*** Begin section ***

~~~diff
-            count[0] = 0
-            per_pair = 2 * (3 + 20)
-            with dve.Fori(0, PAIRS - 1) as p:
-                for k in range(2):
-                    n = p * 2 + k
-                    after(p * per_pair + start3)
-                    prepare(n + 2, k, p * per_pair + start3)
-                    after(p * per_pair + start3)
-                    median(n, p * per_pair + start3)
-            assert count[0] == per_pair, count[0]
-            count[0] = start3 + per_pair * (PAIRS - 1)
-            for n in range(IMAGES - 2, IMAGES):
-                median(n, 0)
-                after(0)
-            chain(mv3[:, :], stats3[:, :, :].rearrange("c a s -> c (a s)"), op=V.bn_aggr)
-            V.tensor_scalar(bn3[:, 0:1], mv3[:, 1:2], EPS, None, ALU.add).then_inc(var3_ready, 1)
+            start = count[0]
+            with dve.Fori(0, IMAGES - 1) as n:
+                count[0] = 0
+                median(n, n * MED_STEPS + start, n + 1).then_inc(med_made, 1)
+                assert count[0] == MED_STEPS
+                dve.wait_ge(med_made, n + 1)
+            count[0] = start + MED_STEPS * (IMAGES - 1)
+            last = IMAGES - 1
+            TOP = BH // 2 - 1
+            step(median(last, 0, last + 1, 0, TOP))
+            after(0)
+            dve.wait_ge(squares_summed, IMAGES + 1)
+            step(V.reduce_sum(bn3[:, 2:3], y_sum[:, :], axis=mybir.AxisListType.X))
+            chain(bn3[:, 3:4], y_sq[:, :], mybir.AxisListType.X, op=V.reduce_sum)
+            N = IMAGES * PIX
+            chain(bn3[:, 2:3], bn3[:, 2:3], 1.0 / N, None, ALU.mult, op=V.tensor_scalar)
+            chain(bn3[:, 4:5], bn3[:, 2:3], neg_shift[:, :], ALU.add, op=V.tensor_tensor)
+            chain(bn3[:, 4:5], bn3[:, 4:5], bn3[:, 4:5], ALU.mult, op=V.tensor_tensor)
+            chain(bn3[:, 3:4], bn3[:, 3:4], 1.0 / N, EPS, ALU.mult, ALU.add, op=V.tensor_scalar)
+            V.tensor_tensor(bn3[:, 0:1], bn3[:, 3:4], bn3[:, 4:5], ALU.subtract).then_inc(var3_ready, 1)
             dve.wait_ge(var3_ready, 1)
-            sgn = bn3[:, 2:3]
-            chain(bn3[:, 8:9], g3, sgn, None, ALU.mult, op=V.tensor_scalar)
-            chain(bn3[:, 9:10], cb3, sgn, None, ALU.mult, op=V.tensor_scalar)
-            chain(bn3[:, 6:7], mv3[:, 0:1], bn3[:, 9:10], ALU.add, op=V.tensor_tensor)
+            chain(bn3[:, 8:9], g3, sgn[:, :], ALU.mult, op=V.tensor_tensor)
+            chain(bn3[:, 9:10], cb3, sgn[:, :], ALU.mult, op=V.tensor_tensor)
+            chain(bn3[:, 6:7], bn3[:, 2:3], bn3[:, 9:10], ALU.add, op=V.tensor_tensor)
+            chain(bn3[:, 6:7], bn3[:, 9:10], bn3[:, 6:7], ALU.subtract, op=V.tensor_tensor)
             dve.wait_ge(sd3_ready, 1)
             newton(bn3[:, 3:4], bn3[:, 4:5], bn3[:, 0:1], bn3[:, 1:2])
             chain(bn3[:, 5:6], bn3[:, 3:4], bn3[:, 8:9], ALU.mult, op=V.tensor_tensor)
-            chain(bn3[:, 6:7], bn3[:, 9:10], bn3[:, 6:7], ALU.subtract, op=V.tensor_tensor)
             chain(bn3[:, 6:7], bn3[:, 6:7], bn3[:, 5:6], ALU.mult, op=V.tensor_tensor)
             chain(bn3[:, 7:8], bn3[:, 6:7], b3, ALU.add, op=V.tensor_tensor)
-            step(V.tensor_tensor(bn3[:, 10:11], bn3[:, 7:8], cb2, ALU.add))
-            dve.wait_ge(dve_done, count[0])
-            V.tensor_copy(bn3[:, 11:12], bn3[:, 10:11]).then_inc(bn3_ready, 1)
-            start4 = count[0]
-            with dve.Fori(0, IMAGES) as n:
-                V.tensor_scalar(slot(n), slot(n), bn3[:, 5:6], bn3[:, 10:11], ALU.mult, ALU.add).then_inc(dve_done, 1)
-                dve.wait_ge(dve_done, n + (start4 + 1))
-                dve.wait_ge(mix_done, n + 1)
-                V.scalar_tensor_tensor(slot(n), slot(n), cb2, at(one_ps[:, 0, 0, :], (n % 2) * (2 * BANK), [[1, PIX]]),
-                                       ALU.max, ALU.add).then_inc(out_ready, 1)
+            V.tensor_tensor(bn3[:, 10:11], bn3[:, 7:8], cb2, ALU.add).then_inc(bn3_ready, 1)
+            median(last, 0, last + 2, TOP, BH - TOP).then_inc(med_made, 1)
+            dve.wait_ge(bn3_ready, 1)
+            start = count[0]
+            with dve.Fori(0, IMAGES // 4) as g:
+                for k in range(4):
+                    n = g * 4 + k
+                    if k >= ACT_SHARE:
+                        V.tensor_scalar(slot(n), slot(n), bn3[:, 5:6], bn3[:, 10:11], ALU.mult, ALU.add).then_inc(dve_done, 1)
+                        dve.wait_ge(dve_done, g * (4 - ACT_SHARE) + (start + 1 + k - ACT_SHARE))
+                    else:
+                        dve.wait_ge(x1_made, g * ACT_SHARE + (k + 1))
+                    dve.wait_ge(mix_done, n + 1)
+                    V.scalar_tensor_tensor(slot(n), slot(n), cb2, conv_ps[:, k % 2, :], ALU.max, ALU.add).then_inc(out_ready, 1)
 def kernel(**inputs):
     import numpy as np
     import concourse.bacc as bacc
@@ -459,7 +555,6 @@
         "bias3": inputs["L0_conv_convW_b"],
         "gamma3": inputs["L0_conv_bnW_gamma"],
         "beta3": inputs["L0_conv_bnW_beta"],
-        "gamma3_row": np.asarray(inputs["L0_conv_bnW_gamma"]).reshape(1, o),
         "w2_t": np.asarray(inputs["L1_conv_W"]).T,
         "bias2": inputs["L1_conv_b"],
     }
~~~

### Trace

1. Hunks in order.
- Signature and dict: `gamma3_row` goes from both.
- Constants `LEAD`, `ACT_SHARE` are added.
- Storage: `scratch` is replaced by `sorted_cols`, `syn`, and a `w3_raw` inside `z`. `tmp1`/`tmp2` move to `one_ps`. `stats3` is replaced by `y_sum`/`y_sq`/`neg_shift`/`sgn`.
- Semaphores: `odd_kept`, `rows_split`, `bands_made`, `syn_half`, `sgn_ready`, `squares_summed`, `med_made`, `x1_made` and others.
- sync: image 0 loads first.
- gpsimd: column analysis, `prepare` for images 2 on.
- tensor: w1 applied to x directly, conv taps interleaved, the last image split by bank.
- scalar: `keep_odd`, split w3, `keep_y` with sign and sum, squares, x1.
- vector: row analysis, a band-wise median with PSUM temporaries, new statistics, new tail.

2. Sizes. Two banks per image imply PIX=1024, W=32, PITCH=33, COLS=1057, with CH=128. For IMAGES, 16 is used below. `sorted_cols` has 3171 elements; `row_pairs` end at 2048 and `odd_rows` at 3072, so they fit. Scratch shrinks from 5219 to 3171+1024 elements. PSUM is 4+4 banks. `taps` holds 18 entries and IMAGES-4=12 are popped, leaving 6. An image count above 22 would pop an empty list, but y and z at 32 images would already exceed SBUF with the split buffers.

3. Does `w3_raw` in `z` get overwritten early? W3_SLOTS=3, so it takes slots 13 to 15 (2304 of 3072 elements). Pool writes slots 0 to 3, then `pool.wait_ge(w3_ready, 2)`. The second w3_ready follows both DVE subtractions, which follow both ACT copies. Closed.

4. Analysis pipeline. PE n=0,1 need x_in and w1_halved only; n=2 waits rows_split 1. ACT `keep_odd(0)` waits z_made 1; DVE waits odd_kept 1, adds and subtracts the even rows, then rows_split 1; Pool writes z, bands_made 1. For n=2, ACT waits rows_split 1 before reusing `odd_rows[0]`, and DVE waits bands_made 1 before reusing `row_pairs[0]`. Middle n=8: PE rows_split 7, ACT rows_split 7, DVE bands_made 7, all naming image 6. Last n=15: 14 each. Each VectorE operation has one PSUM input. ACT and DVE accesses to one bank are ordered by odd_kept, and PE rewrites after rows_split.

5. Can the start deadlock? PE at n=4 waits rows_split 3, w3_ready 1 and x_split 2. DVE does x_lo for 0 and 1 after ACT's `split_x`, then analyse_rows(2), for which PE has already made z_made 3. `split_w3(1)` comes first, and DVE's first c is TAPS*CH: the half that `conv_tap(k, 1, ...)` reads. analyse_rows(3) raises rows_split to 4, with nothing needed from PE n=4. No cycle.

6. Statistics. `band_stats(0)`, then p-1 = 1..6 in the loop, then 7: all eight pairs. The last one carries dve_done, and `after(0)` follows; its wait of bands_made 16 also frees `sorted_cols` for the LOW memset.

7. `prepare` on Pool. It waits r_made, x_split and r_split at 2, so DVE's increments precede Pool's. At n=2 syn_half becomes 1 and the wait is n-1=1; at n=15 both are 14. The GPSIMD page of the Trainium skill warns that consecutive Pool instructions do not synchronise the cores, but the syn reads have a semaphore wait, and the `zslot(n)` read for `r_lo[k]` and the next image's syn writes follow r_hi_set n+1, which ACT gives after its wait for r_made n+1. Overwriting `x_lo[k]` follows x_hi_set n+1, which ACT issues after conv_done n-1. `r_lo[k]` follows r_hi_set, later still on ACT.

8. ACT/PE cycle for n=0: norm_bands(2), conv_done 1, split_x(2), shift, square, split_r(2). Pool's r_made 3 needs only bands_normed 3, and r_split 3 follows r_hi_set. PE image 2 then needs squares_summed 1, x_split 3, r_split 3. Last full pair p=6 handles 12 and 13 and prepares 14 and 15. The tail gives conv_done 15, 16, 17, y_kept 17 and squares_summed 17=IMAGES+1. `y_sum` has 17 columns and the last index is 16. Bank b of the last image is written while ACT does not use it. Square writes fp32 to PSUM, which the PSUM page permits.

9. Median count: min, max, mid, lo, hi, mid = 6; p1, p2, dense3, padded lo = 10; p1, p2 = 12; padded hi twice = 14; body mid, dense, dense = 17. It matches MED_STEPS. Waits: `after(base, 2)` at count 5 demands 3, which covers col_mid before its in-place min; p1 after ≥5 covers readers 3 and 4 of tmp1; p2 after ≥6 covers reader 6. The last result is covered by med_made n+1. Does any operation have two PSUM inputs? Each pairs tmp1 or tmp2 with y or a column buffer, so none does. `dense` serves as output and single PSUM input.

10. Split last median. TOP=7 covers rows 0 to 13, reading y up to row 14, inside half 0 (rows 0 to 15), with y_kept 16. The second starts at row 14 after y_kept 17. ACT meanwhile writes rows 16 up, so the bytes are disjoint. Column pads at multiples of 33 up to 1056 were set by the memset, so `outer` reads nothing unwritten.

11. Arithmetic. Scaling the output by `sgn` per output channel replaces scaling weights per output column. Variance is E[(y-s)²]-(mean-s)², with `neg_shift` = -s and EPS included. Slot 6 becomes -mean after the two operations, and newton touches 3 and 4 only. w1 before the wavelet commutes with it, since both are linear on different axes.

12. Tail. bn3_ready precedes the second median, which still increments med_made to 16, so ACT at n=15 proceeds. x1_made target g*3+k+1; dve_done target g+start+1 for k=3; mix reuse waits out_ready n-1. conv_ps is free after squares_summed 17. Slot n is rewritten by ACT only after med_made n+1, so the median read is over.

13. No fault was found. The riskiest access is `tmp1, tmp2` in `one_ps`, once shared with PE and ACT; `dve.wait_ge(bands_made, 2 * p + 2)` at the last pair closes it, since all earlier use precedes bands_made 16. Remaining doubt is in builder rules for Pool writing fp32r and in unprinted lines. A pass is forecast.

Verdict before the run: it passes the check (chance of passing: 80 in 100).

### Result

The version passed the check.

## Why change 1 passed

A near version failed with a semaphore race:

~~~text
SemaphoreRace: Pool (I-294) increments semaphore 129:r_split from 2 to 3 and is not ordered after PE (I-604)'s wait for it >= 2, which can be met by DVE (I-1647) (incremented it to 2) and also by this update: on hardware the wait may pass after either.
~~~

*** End section ***

▶ What needs to be done: Each line in the listing above from the one containing "sum, squares, x1." through the one containing "the LOW memset." should be repeated exactly, and no other line.

▶ Written answer:
- scalar: `keep_odd`, split w3, `keep_y` with sign and sum, squares, x1.
- vector: row analysis, a band-wise median with PSUM temporaries, new statistics, new tail.

2. Sizes. Two banks per image imply PIX=1024, W=32, PITCH=33, COLS=1057, with CH=128. For IMAGES, 16 is used below. `sorted_cols` has 3171 elements; `row_pairs` end at 2048 and `odd_rows` at 3072, so they fit. Scratch shrinks from 5219 to 3171+1024 elements. PSUM is 4+4 banks. `taps` holds 18 entries and IMAGES-4=12 are popped, leaving 6. An image count above 22 would pop an empty list, but y and z at 32 images would already exceed SBUF with the split buffers.

3. Does `w3_raw` in `z` get overwritten early? W3_SLOTS=3, so it takes slots 13 to 15 (2304 of 3072 elements). Pool writes slots 0 to 3, then `pool.wait_ge(w3_ready, 2)`. The second w3_ready follows both DVE subtractions, which follow both ACT copies. Closed.

4. Analysis pipeline. PE n=0,1 need x_in and w1_halved only; n=2 waits rows_split 1. ACT `keep_odd(0)` waits z_made 1; DVE waits odd_kept 1, adds and subtracts the even rows, then rows_split 1; Pool writes z, bands_made 1. For n=2, ACT waits rows_split 1 before reusing `odd_rows[0]`, and DVE waits bands_made 1 before reusing `row_pairs[0]`. Middle n=8: PE rows_split 7, ACT rows_split 7, DVE bands_made 7, all naming image 6. Last n=15: 14 each. Each VectorE operation has one PSUM input. ACT and DVE accesses to one bank are ordered by odd_kept, and PE rewrites after rows_split.

5. Can the start deadlock? PE at n=4 waits rows_split 3, w3_ready 1 and x_split 2. DVE does x_lo for 0 and 1 after ACT's `split_x`, then analyse_rows(2), for which PE has already made z_made 3. `split_w3(1)` comes first, and DVE's first c is TAPS*CH: the half that `conv_tap(k, 1, ...)` reads. analyse_rows(3) raises rows_split to 4, with nothing needed from PE n=4. No cycle.

6. Statistics. `band_stats(0)`, then p-1 = 1..6 in the loop, then 7: all eight pairs. The last one carries dve_done, and `after(0)` follows; its wait of bands_made 16 also frees `sorted_cols` for the LOW memset.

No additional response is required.